#### Task statement
Only lines holding "bhqd" are wanted; copy each of them from the records below.
-- Opening Marker --
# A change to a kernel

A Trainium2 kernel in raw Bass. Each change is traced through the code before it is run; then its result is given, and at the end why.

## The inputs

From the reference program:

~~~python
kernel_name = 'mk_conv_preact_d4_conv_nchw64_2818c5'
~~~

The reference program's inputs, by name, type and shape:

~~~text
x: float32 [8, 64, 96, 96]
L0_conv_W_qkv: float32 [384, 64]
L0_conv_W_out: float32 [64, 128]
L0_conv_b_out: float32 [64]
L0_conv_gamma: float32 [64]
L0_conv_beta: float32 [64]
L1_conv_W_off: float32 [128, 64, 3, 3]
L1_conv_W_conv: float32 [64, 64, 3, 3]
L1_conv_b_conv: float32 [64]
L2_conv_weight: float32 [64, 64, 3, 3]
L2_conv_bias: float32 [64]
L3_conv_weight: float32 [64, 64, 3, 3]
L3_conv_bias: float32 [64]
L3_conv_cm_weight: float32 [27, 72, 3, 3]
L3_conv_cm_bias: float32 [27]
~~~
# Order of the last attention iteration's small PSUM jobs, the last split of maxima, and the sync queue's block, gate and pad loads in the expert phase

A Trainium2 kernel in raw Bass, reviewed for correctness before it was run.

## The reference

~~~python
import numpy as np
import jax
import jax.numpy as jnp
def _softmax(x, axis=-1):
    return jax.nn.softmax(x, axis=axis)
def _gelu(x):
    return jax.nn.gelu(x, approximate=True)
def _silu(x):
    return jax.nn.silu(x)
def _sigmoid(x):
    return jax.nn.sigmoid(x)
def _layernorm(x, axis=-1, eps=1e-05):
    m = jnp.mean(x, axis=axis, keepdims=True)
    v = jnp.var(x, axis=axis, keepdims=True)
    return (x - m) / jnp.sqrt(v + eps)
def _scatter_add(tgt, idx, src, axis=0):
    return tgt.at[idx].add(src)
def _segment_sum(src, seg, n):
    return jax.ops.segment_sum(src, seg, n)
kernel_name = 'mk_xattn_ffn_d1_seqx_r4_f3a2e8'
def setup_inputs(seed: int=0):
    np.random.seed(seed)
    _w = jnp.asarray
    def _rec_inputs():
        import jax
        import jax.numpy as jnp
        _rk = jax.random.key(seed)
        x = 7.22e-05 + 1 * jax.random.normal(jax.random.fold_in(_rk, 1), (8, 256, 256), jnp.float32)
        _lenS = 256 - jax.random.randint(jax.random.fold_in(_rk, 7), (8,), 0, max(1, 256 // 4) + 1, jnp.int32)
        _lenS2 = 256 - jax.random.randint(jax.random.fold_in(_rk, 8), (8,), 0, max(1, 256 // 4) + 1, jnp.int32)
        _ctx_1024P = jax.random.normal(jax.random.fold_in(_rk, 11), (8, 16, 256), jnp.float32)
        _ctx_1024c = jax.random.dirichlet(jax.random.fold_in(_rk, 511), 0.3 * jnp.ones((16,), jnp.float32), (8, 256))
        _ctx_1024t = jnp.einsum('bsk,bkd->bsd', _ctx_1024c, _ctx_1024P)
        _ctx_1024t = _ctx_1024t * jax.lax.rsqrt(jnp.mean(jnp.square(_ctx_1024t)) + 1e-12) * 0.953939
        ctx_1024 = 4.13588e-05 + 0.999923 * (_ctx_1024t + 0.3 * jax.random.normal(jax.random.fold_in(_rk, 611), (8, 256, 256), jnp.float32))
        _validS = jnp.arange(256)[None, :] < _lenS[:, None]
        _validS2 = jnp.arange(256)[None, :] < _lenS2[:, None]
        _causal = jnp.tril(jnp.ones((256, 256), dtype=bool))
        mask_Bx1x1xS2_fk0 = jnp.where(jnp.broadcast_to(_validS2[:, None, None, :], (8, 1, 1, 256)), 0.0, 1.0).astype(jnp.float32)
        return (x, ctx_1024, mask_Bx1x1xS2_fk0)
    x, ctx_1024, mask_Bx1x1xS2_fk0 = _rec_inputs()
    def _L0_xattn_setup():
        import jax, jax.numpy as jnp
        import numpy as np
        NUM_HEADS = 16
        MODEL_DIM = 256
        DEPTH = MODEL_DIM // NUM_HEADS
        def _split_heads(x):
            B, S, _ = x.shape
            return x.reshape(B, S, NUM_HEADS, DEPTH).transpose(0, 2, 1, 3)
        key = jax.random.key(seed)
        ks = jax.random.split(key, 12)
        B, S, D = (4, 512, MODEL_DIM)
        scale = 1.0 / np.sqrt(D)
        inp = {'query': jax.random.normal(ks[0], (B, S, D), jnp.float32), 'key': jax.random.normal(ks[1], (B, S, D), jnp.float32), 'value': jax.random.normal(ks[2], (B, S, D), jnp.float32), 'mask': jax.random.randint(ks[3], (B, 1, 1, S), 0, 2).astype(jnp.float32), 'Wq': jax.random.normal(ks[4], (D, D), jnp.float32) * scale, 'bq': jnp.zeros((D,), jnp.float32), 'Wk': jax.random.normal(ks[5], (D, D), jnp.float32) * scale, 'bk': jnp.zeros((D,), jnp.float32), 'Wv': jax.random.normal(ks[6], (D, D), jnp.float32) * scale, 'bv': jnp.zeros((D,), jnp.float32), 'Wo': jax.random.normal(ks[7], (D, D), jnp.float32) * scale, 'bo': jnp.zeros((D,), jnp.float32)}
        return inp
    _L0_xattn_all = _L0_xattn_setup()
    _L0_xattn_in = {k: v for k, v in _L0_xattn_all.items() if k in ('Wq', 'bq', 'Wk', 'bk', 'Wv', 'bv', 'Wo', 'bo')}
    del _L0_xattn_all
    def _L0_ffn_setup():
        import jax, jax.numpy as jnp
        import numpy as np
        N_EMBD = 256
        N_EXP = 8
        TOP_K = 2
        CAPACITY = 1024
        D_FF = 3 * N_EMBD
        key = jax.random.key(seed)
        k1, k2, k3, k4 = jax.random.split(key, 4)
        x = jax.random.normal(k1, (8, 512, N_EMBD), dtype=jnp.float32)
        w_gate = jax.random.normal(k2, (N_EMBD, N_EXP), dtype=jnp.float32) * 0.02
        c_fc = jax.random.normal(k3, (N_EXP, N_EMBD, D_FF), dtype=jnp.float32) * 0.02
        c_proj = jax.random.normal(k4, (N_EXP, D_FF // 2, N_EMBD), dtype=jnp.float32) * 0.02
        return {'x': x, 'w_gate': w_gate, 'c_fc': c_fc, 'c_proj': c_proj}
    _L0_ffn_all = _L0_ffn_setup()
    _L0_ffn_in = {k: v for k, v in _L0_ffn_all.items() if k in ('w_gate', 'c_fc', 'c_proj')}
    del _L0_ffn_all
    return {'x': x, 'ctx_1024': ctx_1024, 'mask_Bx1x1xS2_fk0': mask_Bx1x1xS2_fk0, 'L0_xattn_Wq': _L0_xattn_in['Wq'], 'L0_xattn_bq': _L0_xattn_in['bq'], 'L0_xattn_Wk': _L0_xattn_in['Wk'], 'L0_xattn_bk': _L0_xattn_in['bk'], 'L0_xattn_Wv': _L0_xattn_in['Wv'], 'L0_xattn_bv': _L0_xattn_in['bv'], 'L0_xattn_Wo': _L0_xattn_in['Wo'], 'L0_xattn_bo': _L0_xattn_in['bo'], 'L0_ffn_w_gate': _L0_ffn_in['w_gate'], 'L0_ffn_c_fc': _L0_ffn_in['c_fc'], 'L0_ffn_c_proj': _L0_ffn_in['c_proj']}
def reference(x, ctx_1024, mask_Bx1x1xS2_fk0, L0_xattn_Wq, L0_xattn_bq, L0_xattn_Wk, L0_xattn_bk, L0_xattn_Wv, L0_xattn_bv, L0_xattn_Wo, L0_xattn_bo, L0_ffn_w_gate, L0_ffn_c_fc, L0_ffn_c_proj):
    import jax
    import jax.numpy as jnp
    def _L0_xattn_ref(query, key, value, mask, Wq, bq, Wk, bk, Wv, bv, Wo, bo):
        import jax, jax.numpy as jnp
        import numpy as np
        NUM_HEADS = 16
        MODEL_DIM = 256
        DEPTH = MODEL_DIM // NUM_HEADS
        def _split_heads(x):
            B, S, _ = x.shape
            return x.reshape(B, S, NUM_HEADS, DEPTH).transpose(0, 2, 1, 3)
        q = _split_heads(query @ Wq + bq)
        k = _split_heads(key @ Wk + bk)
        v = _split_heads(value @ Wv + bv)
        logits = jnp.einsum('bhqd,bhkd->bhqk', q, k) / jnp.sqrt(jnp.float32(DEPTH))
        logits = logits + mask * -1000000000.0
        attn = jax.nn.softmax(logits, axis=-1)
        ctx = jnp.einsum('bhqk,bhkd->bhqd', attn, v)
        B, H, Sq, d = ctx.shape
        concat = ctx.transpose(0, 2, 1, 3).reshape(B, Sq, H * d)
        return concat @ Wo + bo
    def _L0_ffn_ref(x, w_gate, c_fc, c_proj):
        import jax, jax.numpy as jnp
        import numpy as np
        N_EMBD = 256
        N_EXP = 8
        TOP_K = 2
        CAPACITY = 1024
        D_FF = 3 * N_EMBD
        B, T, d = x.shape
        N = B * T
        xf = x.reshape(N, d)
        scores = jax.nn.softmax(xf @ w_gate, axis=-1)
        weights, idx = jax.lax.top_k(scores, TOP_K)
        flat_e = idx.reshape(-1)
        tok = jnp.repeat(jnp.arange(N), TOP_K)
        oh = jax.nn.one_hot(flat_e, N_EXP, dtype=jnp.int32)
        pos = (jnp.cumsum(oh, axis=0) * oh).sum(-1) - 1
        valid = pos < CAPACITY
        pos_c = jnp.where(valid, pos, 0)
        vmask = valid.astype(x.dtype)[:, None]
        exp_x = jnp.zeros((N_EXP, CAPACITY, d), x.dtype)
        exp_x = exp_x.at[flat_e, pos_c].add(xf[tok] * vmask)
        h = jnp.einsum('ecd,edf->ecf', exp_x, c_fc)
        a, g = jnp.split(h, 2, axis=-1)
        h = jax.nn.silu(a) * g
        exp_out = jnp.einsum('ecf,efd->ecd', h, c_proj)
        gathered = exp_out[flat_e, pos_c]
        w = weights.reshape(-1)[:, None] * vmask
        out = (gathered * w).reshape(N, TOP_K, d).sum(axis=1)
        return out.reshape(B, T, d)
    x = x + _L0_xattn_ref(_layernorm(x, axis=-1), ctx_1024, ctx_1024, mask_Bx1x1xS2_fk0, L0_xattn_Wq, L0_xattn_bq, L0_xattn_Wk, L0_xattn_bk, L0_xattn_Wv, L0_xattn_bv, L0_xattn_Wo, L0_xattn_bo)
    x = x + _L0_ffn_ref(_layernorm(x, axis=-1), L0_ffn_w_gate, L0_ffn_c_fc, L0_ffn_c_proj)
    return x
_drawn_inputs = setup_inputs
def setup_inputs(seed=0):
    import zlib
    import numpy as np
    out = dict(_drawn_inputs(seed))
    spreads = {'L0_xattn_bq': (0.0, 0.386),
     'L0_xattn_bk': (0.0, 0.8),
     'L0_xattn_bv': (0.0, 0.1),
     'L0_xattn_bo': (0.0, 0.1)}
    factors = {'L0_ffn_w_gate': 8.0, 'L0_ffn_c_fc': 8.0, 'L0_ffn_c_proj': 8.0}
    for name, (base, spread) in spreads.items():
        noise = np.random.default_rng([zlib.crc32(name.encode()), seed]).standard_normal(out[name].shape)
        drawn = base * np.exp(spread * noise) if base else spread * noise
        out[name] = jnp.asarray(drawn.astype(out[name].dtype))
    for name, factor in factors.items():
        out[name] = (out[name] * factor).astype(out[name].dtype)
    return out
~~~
-- Closing Marker --
#### Expected answer
        logits = jnp.einsum('bhqd,bhkd->bhqk', q, k) / jnp.sqrt(jnp.float32(DEPTH))
        ctx = jnp.einsum('bhqk,bhkd->bhqd', attn, v)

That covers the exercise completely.